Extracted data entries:
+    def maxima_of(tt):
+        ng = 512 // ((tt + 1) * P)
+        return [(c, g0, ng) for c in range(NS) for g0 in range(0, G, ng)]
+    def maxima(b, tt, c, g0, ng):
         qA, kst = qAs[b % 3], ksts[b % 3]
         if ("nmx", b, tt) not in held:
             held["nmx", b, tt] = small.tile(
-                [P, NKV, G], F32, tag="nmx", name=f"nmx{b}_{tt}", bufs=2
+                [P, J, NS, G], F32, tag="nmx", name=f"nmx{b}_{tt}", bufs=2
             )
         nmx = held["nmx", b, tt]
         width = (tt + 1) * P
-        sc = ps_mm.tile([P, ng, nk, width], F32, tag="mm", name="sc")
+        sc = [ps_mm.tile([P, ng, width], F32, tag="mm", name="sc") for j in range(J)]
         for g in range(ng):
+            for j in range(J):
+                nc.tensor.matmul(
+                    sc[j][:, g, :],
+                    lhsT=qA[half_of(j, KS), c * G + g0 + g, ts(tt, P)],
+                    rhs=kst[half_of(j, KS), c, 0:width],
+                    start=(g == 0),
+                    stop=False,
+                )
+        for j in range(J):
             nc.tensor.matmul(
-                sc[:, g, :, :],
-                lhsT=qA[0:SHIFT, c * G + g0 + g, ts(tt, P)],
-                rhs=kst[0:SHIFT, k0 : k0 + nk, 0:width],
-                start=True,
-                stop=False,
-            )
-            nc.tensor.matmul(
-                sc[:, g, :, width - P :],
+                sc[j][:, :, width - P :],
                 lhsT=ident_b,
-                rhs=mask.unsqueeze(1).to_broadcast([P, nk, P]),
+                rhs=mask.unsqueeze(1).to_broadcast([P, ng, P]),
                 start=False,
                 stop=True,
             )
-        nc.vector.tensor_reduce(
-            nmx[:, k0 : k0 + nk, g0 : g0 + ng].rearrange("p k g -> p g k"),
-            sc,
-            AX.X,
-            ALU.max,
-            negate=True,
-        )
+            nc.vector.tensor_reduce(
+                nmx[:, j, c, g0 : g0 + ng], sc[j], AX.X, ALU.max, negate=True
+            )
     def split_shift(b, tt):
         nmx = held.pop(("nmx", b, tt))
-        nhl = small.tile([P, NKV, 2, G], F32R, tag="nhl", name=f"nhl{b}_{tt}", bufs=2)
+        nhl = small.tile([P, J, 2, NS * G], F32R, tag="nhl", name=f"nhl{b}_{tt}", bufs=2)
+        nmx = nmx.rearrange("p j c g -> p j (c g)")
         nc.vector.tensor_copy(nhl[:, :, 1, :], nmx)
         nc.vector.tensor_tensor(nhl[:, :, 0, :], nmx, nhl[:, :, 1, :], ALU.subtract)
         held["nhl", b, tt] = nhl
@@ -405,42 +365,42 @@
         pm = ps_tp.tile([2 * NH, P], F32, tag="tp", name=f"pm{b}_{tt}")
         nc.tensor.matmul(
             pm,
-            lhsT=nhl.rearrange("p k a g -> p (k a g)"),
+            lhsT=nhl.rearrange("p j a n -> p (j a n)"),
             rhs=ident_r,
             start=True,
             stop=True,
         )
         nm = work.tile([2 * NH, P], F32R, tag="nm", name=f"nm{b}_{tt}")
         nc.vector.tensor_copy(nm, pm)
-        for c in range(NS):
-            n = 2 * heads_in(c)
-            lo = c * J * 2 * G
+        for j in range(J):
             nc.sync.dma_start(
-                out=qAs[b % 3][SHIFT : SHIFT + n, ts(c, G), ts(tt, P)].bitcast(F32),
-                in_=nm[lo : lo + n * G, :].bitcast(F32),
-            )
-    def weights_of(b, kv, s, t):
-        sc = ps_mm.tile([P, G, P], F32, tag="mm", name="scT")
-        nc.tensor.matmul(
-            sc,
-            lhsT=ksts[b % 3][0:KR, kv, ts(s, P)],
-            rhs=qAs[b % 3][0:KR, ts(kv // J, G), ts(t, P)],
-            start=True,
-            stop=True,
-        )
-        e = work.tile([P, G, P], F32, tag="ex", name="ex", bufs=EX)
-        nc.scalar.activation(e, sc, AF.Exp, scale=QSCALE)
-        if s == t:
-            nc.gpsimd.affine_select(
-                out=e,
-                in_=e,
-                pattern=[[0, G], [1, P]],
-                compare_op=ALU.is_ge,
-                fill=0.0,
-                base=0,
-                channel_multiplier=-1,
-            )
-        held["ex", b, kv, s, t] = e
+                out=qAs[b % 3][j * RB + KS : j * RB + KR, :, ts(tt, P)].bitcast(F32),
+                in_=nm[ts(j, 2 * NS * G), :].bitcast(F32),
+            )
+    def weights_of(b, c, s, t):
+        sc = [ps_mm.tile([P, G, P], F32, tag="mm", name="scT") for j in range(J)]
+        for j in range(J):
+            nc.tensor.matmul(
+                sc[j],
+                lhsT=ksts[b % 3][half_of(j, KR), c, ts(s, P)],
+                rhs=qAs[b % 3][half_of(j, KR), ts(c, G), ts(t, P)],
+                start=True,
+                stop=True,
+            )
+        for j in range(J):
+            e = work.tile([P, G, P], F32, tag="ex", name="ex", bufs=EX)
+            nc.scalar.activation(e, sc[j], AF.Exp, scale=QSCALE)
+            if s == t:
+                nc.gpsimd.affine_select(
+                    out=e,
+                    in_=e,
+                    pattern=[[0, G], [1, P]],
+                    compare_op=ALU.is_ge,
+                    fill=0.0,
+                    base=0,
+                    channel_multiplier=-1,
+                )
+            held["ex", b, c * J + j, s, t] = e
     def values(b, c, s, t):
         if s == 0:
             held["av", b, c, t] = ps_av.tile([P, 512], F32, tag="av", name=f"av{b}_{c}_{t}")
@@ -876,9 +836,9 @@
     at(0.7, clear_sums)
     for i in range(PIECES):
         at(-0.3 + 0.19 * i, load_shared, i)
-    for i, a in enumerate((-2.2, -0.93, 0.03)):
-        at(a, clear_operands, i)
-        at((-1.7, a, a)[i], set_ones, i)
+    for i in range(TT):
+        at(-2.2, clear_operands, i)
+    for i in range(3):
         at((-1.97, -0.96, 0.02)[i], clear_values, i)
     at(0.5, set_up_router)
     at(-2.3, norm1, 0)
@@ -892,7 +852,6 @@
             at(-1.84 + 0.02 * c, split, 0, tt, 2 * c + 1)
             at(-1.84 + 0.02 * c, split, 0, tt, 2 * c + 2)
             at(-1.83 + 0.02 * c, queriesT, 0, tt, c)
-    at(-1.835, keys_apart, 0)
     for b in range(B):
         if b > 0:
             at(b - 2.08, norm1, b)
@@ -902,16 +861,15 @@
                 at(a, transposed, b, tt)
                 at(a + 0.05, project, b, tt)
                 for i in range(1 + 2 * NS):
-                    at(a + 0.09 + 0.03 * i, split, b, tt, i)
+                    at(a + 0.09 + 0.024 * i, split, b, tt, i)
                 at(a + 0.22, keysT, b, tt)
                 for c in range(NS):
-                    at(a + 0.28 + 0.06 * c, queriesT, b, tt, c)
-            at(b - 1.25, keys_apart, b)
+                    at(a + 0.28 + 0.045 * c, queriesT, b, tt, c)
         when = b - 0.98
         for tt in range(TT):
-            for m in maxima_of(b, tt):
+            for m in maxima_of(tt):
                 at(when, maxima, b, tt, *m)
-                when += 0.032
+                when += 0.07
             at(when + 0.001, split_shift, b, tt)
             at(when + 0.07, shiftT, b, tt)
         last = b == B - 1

> [About this exercise]
Every line of the data must be reproduced exactly.

> [Result of this task]
+    def maxima_of(tt):
+        ng = 512 // ((tt + 1) * P)
+        return [(c, g0, ng) for c in range(NS) for g0 in range(0, G, ng)]
+    def maxima(b, tt, c, g0, ng):
         qA, kst = qAs[b % 3], ksts[b % 3]
         if ("nmx", b, tt) not in held:
             held["nmx", b, tt] = small.tile(
-                [P, NKV, G], F32, tag="nmx", name=f"nmx{b}_{tt}", bufs=2
+                [P, J, NS, G], F32, tag="nmx", name=f"nmx{b}_{tt}", bufs=2
             )
         nmx = held["nmx", b, tt]
         width = (tt + 1) * P
-        sc = ps_mm.tile([P, ng, nk, width], F32, tag="mm", name="sc")
+        sc = [ps_mm.tile([P, ng, width], F32, tag="mm", name="sc") for j in range(J)]
         for g in range(ng):
+            for j in range(J):
+                nc.tensor.matmul(
+                    sc[j][:, g, :],
+                    lhsT=qA[half_of(j, KS), c * G + g0 + g, ts(tt, P)],
+                    rhs=kst[half_of(j, KS), c, 0:width],
+                    start=(g == 0),
+                    stop=False,
+                )
+        for j in range(J):
             nc.tensor.matmul(
-                sc[:, g, :, :],
-                lhsT=qA[0:SHIFT, c * G + g0 + g, ts(tt, P)],
-                rhs=kst[0:SHIFT, k0 : k0 + nk, 0:width],
-                start=True,
-                stop=False,
-            )
-            nc.tensor.matmul(
-                sc[:, g, :, width - P :],
+                sc[j][:, :, width - P :],
                 lhsT=ident_b,
-                rhs=mask.unsqueeze(1).to_broadcast([P, nk, P]),
+                rhs=mask.unsqueeze(1).to_broadcast([P, ng, P]),
                 start=False,
                 stop=True,
             )
-        nc.vector.tensor_reduce(
-            nmx[:, k0 : k0 + nk, g0 : g0 + ng].rearrange("p k g -> p g k"),
-            sc,
-            AX.X,
-            ALU.max,
-            negate=True,
-        )
+            nc.vector.tensor_reduce(
+                nmx[:, j, c, g0 : g0 + ng], sc[j], AX.X, ALU.max, negate=True
+            )
     def split_shift(b, tt):
         nmx = held.pop(("nmx", b, tt))
-        nhl = small.tile([P, NKV, 2, G], F32R, tag="nhl", name=f"nhl{b}_{tt}", bufs=2)
+        nhl = small.tile([P, J, 2, NS * G], F32R, tag="nhl", name=f"nhl{b}_{tt}", bufs=2)
+        nmx = nmx.rearrange("p j c g -> p j (c g)")
         nc.vector.tensor_copy(nhl[:, :, 1, :], nmx)
         nc.vector.tensor_tensor(nhl[:, :, 0, :], nmx, nhl[:, :, 1, :], ALU.subtract)
         held["nhl", b, tt] = nhl
@@ -405,42 +365,42 @@
         pm = ps_tp.tile([2 * NH, P], F32, tag="tp", name=f"pm{b}_{tt}")
         nc.tensor.matmul(
             pm,
-            lhsT=nhl.rearrange("p k a g -> p (k a g)"),
+            lhsT=nhl.rearrange("p j a n -> p (j a n)"),
             rhs=ident_r,
             start=True,
             stop=True,
         )
         nm = work.tile([2 * NH, P], F32R, tag="nm", name=f"nm{b}_{tt}")
         nc.vector.tensor_copy(nm, pm)
-        for c in range(NS):
-            n = 2 * heads_in(c)
-            lo = c * J * 2 * G
+        for j in range(J):
             nc.sync.dma_start(
-                out=qAs[b % 3][SHIFT : SHIFT + n, ts(c, G), ts(tt, P)].bitcast(F32),
-                in_=nm[lo : lo + n * G, :].bitcast(F32),
-            )
-    def weights_of(b, kv, s, t):
-        sc = ps_mm.tile([P, G, P], F32, tag="mm", name="scT")
-        nc.tensor.matmul(
-            sc,
-            lhsT=ksts[b % 3][0:KR, kv, ts(s, P)],
-            rhs=qAs[b % 3][0:KR, ts(kv // J, G), ts(t, P)],
-            start=True,
-            stop=True,
-        )
-        e = work.tile([P, G, P], F32, tag="ex", name="ex", bufs=EX)
-        nc.scalar.activation(e, sc, AF.Exp, scale=QSCALE)
-        if s == t:
-            nc.gpsimd.affine_select(
-                out=e,
-                in_=e,
-                pattern=[[0, G], [1, P]],
-                compare_op=ALU.is_ge,
-                fill=0.0,
-                base=0,
-                channel_multiplier=-1,
-            )
-        held["ex", b, kv, s, t] = e
+                out=qAs[b % 3][j * RB + KS : j * RB + KR, :, ts(tt, P)].bitcast(F32),
+                in_=nm[ts(j, 2 * NS * G), :].bitcast(F32),
+            )
+    def weights_of(b, c, s, t):
+        sc = [ps_mm.tile([P, G, P], F32, tag="mm", name="scT") for j in range(J)]
+        for j in range(J):
+            nc.tensor.matmul(
+                sc[j],
+                lhsT=ksts[b % 3][half_of(j, KR), c, ts(s, P)],
+                rhs=qAs[b % 3][half_of(j, KR), ts(c, G), ts(t, P)],
+                start=True,
+                stop=True,
+            )
+        for j in range(J):
+            e = work.tile([P, G, P], F32, tag="ex", name="ex", bufs=EX)
+            nc.scalar.activation(e, sc[j], AF.Exp, scale=QSCALE)
+            if s == t:
+                nc.gpsimd.affine_select(
+                    out=e,
+                    in_=e,
+                    pattern=[[0, G], [1, P]],
+                    compare_op=ALU.is_ge,
+                    fill=0.0,
+                    base=0,
+                    channel_multiplier=-1,
+                )
+            held["ex", b, c * J + j, s, t] = e
     def values(b, c, s, t):
         if s == 0:
             held["av", b, c, t] = ps_av.tile([P, 512], F32, tag="av", name=f"av{b}_{c}_{t}")
@@ -876,9 +836,9 @@
     at(0.7, clear_sums)
     for i in range(PIECES):
         at(-0.3 + 0.19 * i, load_shared, i)
-    for i, a in enumerate((-2.2, -0.93, 0.03)):
-        at(a, clear_operands, i)
-        at((-1.7, a, a)[i], set_ones, i)
+    for i in range(TT):
+        at(-2.2, clear_operands, i)
+    for i in range(3):
         at((-1.97, -0.96, 0.02)[i], clear_values, i)
     at(0.5, set_up_router)
     at(-2.3, norm1, 0)
@@ -892,7 +852,6 @@
             at(-1.84 + 0.02 * c, split, 0, tt, 2 * c + 1)
             at(-1.84 + 0.02 * c, split, 0, tt, 2 * c + 2)
             at(-1.83 + 0.02 * c, queriesT, 0, tt, c)
-    at(-1.835, keys_apart, 0)
     for b in range(B):
         if b > 0:
             at(b - 2.08, norm1, b)
@@ -902,16 +861,15 @@
                 at(a, transposed, b, tt)
                 at(a + 0.05, project, b, tt)
                 for i in range(1 + 2 * NS):
-                    at(a + 0.09 + 0.03 * i, split, b, tt, i)
+                    at(a + 0.09 + 0.024 * i, split, b, tt, i)
                 at(a + 0.22, keysT, b, tt)
                 for c in range(NS):
-                    at(a + 0.28 + 0.06 * c, queriesT, b, tt, c)
-            at(b - 1.25, keys_apart, b)
+                    at(a + 0.28 + 0.045 * c, queriesT, b, tt, c)
         when = b - 0.98
         for tt in range(TT):
-            for m in maxima_of(b, tt):
+            for m in maxima_of(tt):
                 at(when, maxima, b, tt, *m)
-                when += 0.032
+                when += 0.07
             at(when + 0.001, split_shift, b, tt)
             at(when + 0.07, shiftT, b, tt)
         last = b == B - 1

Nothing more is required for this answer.